Integration of fault tolerance techniques: a system of patterns
to cope with hardware, software and environmental fault tolerance.
- Luciane Lamour Ferreira - Cecília M. F. Rubira
- Institute of Computing - State University of Campinas
- P.O. Box 6176, Campinas, SP 13083-970
- e-mail: {972311, cmrubira}@dcc.unicamp.br
Techniques for achieving fault tolerance depend upon the effective deployment
and utilization of redundancy[LA90]. The
incorporation of redundancy in a software system requires a structured and
disciplined approach; otherwise it may increase the complexity of the system
and consequently it may decrease, rather than increase, the systems
robustness. Ideally, one should consider the integration of hardware, software
and environmental fault tolerance to cope with the various kinds of faults
that can appear in a software system. Hardware fault tolerance[LA90] applies object replication to enhance the system availability/reliability
in the presence of hardware faults; software fault tolerance[LA90]
applies software redundancy by means of diversity of design to tolerate
software faults that can occur at the design, programming or maintaining
phases of software development cycle; and environmental fault tolerance[Rub94] copes with faults that can occur in real world
entities in the problem domain and applies redundancy to represent the different
abnormal behavior phases that the correspondent objects in the solution
domain can present. In this paper, we present a system of design patterns[GHJV95] that provides a uniform solution to the incorporation
of redundancy in an object-oriented fault-tolerant system. First, we describe
a more general pattern that defines a common structure that can be applied
to the three kinds of fault tolerance to implement software redundancy.
This pattern is called Software Redundancy Metapattern[Pre95],
because it is an abstract pattern that should be customized to solve a specific
fault tolerance technique. Then, we show how this metapattern can be applied
to implement environmental, software and hardware fault tolerance techniques
in order to generate more concrete design patterns[GHJV95].
Metapattern: Software Redundancy Metapattern
The problem: In general fault tolerance techniques use
software redundancy for building fault-tolerant application. It is interesting
to standardize an object-oriented design solution to manage this redundancy,
so that the same solution can be reused to the different kinds of fault
tolerance. This solution should emphasize the separation of control aspects
that implements the fault tolerance mechanisms (i.e. the non-functional
requirements) from the functional aspects of the application. Ideally, software
redundancy and its control should be introduced transparently, preferably
in a non-intrusive manner[BRL97].
The solution: We abstract the similarities of redundancy
control employed by environmental, software and hardware fault tolerance
and define a meta-level state machine that can implement a general control
mechanism based on states, transitions and events.
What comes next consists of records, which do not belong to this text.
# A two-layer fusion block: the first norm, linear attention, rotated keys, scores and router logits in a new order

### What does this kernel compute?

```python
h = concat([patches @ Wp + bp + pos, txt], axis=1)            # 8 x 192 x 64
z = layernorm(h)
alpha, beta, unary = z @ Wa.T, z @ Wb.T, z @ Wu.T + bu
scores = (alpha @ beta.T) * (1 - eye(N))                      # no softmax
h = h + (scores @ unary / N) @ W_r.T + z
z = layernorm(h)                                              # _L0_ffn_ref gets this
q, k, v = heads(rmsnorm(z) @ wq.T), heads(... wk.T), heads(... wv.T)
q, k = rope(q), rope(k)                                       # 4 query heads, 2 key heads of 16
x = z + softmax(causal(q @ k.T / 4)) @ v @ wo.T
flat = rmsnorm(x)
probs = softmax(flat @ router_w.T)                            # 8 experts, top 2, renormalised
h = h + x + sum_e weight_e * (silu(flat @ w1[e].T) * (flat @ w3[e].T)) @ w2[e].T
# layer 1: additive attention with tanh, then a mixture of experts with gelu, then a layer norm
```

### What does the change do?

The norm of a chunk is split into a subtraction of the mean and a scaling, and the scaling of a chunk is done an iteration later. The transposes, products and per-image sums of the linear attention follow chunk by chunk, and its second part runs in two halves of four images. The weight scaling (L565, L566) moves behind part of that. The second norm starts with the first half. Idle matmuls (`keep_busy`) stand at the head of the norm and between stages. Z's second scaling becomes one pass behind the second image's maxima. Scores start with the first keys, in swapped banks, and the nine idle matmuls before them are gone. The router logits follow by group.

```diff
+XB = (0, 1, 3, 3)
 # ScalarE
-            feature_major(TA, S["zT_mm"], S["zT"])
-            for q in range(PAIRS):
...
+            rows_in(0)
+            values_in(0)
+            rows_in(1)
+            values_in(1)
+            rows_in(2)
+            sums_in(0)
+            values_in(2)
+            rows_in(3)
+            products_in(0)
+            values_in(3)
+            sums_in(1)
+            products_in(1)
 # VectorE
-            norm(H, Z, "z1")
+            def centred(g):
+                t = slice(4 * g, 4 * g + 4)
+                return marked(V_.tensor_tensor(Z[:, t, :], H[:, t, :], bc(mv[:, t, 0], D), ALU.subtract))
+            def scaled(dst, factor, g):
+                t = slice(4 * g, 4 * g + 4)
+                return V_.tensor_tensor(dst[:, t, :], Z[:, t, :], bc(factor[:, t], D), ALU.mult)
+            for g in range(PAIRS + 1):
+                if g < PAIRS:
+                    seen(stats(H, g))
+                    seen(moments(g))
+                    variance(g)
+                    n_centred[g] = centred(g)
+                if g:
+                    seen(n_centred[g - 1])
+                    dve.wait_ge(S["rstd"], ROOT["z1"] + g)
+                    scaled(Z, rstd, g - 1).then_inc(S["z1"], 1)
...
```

Using a meta-level architecture,
we can divide a fault-tolerant application in two layers: the meta level
and the base level. The state machine elements are defined at the meta level
by means of metaobjects responsible for implementing the control aspects
of the redundant components defined at the base level. These metaobjects
can be: MetaStates, MetaTransitions and MetaController (Figure 1). Events
correspond to service requests to a fault-tolerant component at the base
level witch are intercepted using a Metaobject Protocol (MOP) provided by
the meta-level architecture. These events are materialized by means of metaobjects
that perform the reflective computation related to the fault tolerance aspects.
MetaState: this class is responsible for creating and initializing
the redundant components at the base level, and delegating the service execution
to the redundant components. MetaState objects may also implement additional
activities related to a specific fault tolerance technique, for instance,
the N-Version technique to implement software fault tolerance.
MetaTransition: this class represents the control algorithm of
the mechanism used to execute the redundant components. A MetaTransition
object verifies if a event is valid to cause a transition to a next state,
verifies conditions and it can perform exception handling. The MetaTransition
class keeps a reference to the next MetaState object that can be reached.
This reference is passed to the MetaController object so that it can change
the current state of the state machine.
MetaController: this class is responsible for intercepting the
service requests for the fault-tolerant component, materializing and delegating
it to other metaobjects perform the reflective computation related to fault
tolerance technique. This class is also responsible for creating and configuring
the state machine, and maintaining the current MetaState object.
Variations of the proposed metapattern
Following, we discuss some variations of the metapattern for implementing
environmental, software and hardware fault tolerance.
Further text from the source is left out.